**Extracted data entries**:
·····
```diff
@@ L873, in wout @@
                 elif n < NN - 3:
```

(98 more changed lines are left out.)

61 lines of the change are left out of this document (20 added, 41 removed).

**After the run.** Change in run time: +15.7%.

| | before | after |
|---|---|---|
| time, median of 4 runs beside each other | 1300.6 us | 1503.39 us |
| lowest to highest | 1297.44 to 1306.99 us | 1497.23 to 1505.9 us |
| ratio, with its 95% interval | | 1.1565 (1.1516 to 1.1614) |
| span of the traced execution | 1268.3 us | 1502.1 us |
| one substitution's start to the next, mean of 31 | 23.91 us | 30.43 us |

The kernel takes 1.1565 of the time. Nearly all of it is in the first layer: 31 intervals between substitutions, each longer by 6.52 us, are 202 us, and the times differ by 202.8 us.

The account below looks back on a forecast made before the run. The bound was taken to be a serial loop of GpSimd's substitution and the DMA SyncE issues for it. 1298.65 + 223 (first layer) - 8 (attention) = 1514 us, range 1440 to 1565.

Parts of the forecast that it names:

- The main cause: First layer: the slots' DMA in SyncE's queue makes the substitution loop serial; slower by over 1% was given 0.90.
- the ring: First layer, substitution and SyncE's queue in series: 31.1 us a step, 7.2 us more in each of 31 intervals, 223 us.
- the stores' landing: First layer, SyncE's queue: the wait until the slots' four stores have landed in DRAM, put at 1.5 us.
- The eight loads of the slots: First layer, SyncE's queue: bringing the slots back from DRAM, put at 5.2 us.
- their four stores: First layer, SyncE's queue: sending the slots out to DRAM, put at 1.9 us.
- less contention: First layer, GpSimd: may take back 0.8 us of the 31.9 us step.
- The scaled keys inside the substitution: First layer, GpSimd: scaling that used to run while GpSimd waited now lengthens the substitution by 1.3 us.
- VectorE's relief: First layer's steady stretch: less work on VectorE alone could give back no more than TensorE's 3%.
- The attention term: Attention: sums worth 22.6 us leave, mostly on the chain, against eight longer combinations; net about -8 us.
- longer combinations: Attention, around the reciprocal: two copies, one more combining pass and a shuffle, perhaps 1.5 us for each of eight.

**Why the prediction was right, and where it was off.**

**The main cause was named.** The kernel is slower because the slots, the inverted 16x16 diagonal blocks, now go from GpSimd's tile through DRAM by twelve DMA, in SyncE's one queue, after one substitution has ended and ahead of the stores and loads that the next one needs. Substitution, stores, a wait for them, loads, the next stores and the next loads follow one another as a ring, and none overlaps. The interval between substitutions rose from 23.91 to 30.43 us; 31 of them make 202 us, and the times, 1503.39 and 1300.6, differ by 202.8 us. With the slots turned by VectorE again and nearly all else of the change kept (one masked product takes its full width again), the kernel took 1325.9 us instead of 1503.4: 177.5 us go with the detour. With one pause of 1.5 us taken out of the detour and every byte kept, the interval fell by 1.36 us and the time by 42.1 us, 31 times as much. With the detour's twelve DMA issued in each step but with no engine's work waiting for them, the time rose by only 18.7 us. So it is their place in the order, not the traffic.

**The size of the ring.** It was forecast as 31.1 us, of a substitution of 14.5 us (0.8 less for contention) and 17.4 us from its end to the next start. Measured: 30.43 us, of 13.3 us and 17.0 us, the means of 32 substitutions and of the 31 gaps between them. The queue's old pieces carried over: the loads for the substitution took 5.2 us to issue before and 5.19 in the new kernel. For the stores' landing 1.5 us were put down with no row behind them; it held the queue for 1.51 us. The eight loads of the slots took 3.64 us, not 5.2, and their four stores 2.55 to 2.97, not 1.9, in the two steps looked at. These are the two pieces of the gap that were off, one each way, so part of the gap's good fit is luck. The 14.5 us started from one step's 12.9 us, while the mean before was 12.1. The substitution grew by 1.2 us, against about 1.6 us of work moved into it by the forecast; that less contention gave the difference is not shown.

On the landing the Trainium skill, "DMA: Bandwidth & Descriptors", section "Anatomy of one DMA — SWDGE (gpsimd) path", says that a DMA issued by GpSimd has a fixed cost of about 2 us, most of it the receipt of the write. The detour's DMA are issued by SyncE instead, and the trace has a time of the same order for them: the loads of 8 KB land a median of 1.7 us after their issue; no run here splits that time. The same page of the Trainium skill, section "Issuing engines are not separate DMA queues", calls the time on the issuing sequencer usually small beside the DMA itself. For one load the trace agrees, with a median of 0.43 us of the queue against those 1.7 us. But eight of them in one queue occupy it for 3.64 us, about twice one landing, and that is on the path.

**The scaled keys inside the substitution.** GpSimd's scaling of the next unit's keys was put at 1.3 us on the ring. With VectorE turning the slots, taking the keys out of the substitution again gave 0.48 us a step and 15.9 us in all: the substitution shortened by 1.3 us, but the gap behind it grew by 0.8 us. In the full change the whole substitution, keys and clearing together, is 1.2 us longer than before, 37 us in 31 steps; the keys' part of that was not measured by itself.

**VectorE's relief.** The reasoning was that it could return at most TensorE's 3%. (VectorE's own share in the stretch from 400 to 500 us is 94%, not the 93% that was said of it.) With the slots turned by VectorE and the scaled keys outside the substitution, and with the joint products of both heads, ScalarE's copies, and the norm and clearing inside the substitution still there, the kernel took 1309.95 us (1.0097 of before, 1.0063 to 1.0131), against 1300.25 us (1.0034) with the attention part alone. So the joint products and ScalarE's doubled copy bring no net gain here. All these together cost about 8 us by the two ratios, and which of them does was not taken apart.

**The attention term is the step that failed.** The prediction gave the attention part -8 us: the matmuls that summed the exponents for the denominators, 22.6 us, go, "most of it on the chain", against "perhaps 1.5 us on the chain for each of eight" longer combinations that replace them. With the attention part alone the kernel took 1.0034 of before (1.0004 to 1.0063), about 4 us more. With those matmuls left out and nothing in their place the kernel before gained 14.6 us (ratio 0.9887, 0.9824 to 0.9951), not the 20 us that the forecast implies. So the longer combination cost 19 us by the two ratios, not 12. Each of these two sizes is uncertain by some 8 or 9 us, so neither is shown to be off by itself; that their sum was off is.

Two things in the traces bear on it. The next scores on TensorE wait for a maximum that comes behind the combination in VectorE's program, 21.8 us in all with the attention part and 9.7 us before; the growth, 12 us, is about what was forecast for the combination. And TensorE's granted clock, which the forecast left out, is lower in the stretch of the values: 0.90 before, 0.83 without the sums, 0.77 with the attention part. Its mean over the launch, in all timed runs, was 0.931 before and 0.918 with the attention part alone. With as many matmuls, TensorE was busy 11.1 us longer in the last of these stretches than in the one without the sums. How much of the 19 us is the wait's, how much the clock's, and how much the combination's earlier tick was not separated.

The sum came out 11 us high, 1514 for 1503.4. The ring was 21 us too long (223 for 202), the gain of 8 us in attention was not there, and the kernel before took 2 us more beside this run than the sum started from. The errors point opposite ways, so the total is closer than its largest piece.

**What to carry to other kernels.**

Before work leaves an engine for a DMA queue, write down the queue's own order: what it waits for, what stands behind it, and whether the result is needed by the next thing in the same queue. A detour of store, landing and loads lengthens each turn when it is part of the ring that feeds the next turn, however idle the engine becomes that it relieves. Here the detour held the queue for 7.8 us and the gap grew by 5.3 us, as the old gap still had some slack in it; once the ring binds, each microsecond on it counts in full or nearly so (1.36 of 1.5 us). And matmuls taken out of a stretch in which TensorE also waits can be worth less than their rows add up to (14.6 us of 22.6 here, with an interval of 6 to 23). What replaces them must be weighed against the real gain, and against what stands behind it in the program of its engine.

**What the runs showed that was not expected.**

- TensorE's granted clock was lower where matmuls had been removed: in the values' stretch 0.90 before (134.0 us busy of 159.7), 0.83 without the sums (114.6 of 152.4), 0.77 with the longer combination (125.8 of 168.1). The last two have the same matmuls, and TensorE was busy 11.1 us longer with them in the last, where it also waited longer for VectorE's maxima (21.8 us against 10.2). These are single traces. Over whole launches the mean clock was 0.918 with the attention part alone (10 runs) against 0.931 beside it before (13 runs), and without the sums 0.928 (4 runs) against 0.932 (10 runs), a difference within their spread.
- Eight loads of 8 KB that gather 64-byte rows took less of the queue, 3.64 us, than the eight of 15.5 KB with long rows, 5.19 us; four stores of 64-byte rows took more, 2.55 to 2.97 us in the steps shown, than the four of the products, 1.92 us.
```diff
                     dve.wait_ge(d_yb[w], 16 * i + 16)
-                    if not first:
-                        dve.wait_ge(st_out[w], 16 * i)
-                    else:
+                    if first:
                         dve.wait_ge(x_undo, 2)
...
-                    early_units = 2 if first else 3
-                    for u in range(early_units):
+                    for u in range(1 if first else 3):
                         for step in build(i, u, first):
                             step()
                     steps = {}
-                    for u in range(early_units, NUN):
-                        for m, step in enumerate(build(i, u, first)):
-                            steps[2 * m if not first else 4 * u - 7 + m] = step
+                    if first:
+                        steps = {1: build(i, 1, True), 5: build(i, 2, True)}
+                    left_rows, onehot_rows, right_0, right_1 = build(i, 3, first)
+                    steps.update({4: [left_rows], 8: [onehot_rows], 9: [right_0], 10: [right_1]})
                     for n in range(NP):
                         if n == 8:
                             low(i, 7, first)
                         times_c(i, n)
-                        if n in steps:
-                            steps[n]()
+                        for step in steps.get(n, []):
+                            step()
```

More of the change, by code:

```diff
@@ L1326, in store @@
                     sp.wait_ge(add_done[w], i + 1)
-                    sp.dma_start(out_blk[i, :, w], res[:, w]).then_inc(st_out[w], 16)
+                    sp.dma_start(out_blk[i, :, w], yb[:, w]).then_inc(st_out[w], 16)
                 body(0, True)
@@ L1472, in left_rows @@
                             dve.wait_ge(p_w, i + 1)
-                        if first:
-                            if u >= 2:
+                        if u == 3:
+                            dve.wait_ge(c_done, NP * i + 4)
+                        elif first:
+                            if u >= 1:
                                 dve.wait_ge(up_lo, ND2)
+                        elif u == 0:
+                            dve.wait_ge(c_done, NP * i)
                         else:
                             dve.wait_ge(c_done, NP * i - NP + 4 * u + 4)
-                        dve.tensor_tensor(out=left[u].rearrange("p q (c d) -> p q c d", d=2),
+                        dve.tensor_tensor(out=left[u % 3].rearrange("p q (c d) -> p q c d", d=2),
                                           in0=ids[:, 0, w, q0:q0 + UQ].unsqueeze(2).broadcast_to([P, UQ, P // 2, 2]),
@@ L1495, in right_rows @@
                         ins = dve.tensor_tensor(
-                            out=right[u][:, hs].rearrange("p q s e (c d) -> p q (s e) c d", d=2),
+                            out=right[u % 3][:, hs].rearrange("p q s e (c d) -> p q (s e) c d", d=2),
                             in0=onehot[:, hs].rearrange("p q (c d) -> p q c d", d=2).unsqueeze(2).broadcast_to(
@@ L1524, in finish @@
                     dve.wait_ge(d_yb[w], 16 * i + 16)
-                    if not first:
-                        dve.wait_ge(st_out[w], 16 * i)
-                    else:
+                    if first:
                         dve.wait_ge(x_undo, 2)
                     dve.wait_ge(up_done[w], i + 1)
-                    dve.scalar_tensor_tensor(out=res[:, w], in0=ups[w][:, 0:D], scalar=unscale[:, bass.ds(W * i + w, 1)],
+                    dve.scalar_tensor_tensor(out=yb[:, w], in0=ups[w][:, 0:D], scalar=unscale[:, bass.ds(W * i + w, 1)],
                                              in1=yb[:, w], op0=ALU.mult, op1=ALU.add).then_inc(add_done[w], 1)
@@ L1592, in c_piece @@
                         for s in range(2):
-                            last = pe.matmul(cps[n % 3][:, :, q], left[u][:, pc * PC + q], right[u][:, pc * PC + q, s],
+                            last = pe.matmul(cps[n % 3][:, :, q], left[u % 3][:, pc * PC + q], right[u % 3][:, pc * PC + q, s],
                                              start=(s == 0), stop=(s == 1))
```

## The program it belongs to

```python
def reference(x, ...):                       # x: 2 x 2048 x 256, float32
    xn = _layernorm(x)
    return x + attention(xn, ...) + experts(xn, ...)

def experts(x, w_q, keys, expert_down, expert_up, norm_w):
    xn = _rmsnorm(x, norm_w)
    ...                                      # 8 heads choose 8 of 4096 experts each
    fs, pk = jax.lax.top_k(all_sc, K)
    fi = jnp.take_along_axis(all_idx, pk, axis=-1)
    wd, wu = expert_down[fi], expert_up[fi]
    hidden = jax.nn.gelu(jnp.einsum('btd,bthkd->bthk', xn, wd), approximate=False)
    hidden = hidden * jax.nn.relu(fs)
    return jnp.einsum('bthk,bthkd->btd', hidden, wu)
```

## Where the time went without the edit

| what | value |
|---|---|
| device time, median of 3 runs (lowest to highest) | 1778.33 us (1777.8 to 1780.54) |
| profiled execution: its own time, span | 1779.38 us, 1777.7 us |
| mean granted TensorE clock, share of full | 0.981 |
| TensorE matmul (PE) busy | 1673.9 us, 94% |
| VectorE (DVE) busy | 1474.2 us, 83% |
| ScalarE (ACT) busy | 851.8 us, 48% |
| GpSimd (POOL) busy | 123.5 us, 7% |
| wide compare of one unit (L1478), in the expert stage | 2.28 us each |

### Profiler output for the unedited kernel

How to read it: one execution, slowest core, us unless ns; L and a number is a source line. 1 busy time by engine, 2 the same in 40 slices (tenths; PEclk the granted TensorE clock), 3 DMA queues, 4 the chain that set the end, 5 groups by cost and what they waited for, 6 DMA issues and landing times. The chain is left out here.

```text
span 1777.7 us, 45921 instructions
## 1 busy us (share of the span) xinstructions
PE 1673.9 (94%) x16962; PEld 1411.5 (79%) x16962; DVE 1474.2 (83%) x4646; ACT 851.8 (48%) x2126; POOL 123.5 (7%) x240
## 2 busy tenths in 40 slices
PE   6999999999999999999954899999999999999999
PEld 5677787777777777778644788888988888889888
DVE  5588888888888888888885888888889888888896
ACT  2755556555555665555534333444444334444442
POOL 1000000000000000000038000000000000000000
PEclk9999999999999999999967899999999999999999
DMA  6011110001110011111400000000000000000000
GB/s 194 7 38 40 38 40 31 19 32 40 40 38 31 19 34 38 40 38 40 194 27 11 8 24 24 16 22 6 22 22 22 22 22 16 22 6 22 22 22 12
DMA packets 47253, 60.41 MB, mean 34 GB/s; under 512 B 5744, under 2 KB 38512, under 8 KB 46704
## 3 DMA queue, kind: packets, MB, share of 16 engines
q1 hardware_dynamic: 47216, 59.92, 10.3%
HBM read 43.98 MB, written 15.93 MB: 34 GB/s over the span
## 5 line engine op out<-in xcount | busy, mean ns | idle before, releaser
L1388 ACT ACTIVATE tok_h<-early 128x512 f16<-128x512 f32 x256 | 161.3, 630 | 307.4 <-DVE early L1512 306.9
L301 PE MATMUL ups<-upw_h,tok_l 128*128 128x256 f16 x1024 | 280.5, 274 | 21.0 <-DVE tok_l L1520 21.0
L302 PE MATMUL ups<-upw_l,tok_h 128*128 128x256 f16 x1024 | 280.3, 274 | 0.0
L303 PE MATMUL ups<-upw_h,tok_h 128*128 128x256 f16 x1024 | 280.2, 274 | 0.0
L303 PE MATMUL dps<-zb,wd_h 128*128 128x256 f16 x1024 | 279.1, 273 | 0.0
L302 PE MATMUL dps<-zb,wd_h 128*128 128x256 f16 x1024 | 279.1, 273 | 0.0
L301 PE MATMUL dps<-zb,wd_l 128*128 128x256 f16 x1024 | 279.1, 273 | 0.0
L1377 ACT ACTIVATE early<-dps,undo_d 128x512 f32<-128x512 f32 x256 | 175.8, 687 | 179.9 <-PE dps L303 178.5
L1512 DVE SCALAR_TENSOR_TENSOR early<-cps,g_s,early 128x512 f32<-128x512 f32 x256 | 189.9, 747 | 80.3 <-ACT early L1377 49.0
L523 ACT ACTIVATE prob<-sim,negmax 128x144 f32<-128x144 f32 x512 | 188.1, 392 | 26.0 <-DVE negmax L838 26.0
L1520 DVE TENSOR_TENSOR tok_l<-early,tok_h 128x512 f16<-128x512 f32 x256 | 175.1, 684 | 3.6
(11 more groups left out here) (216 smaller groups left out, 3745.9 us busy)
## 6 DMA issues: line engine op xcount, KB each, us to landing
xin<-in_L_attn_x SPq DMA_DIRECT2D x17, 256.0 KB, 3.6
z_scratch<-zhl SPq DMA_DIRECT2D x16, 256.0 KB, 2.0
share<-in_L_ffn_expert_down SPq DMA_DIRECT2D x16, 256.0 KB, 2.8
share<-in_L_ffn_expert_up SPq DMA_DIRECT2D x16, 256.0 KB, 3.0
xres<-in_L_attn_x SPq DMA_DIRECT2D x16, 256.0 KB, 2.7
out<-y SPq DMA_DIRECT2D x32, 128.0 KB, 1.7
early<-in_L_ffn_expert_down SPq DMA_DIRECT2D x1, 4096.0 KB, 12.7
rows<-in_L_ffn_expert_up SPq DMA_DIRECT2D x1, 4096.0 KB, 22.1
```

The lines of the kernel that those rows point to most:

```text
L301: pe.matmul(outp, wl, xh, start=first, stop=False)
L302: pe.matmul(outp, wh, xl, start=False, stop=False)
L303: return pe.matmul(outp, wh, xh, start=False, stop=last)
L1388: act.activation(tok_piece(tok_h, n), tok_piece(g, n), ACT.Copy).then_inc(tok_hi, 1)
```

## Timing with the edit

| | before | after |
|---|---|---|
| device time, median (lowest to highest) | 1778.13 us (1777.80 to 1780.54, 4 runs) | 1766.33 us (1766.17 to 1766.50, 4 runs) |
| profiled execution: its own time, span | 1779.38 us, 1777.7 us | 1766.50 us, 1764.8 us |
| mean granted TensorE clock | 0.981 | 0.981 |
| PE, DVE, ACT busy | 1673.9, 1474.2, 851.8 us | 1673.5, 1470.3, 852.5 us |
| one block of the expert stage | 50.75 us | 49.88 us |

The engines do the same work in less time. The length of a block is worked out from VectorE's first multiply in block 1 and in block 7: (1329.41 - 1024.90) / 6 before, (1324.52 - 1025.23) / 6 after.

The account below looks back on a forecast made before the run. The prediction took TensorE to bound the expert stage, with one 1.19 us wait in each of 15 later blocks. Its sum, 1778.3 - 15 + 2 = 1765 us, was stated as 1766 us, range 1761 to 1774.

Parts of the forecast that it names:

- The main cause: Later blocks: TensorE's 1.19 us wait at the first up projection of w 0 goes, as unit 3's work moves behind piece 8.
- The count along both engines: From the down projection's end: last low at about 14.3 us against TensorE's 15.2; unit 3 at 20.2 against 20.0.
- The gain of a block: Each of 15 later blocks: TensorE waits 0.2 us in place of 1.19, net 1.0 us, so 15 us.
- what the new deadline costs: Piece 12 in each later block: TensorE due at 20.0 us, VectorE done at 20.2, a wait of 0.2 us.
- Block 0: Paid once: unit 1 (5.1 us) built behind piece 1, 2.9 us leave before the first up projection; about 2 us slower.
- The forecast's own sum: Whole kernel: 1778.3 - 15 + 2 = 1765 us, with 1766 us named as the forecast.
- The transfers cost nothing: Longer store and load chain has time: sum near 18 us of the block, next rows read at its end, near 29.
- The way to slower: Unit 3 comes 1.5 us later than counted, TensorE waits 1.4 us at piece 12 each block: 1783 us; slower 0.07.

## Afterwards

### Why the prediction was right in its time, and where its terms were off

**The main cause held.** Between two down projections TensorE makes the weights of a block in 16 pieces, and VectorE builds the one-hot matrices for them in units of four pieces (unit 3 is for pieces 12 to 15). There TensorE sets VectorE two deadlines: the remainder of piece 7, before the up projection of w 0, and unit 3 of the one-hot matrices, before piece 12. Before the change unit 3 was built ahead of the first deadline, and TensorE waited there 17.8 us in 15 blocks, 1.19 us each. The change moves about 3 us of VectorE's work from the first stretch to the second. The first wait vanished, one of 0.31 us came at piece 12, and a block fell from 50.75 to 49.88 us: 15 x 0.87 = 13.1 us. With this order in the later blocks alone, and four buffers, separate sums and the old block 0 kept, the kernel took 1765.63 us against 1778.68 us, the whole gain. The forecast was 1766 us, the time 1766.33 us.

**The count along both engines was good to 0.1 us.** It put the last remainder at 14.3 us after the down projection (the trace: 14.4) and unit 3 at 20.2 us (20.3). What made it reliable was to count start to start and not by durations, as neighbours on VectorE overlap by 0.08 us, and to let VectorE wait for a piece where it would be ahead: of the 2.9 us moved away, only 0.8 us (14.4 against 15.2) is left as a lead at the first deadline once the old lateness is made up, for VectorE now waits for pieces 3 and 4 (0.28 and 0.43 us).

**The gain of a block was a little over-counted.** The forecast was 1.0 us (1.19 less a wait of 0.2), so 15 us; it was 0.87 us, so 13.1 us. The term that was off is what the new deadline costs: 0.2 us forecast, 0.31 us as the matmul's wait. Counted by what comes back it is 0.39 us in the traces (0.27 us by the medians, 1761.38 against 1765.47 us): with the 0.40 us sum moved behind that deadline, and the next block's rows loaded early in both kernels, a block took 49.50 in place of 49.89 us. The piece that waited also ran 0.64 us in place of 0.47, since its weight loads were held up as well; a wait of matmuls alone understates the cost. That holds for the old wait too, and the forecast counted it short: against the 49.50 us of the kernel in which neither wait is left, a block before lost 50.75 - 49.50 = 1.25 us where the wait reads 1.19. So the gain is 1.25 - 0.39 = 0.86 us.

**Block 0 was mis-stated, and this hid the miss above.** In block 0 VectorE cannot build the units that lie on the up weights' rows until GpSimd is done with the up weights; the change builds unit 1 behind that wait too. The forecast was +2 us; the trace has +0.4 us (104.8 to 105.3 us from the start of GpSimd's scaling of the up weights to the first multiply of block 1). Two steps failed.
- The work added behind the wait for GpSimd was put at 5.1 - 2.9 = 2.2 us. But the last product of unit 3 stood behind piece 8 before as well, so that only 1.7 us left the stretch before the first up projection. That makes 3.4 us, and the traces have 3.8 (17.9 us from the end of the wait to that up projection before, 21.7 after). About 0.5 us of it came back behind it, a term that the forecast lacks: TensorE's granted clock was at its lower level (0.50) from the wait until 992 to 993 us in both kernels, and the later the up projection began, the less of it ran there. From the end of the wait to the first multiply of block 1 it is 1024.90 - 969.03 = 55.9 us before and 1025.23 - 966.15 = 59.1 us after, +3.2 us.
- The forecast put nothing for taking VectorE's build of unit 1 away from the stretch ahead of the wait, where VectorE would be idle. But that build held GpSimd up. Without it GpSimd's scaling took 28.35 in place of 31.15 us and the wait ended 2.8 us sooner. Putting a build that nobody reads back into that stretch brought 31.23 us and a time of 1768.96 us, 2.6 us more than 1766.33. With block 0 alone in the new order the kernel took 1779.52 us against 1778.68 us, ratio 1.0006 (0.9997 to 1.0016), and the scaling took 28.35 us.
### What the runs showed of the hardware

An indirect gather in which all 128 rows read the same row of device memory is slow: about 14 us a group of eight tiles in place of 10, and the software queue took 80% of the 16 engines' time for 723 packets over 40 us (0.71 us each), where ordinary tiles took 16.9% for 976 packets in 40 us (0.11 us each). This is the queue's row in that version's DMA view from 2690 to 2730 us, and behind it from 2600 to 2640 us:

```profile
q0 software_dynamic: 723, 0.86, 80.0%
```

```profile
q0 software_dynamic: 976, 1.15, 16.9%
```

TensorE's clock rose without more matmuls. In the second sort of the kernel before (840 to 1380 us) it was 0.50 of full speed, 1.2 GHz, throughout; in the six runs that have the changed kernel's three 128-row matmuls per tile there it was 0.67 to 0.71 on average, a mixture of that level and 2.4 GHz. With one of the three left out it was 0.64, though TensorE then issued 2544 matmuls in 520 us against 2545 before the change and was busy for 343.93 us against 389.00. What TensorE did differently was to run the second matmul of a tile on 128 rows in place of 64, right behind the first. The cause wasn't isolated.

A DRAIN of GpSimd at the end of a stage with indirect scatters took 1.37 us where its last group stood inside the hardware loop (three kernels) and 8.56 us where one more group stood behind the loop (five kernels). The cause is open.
·····
**Work request**: What you return must be an exact retyping of the lines above starting at the line with "- The scaled" and ending at the line with "- VectorE's relief: First", and nothing besides.

**Exercise result**:
- The scaled keys inside the substitution: First layer, GpSimd: scaling that used to run while GpSimd waited now lengthens the substitution by 1.3 us.
- VectorE's relief: First layer's steady stretch: less work on VectorE alone could give back no more than TensorE's 3%.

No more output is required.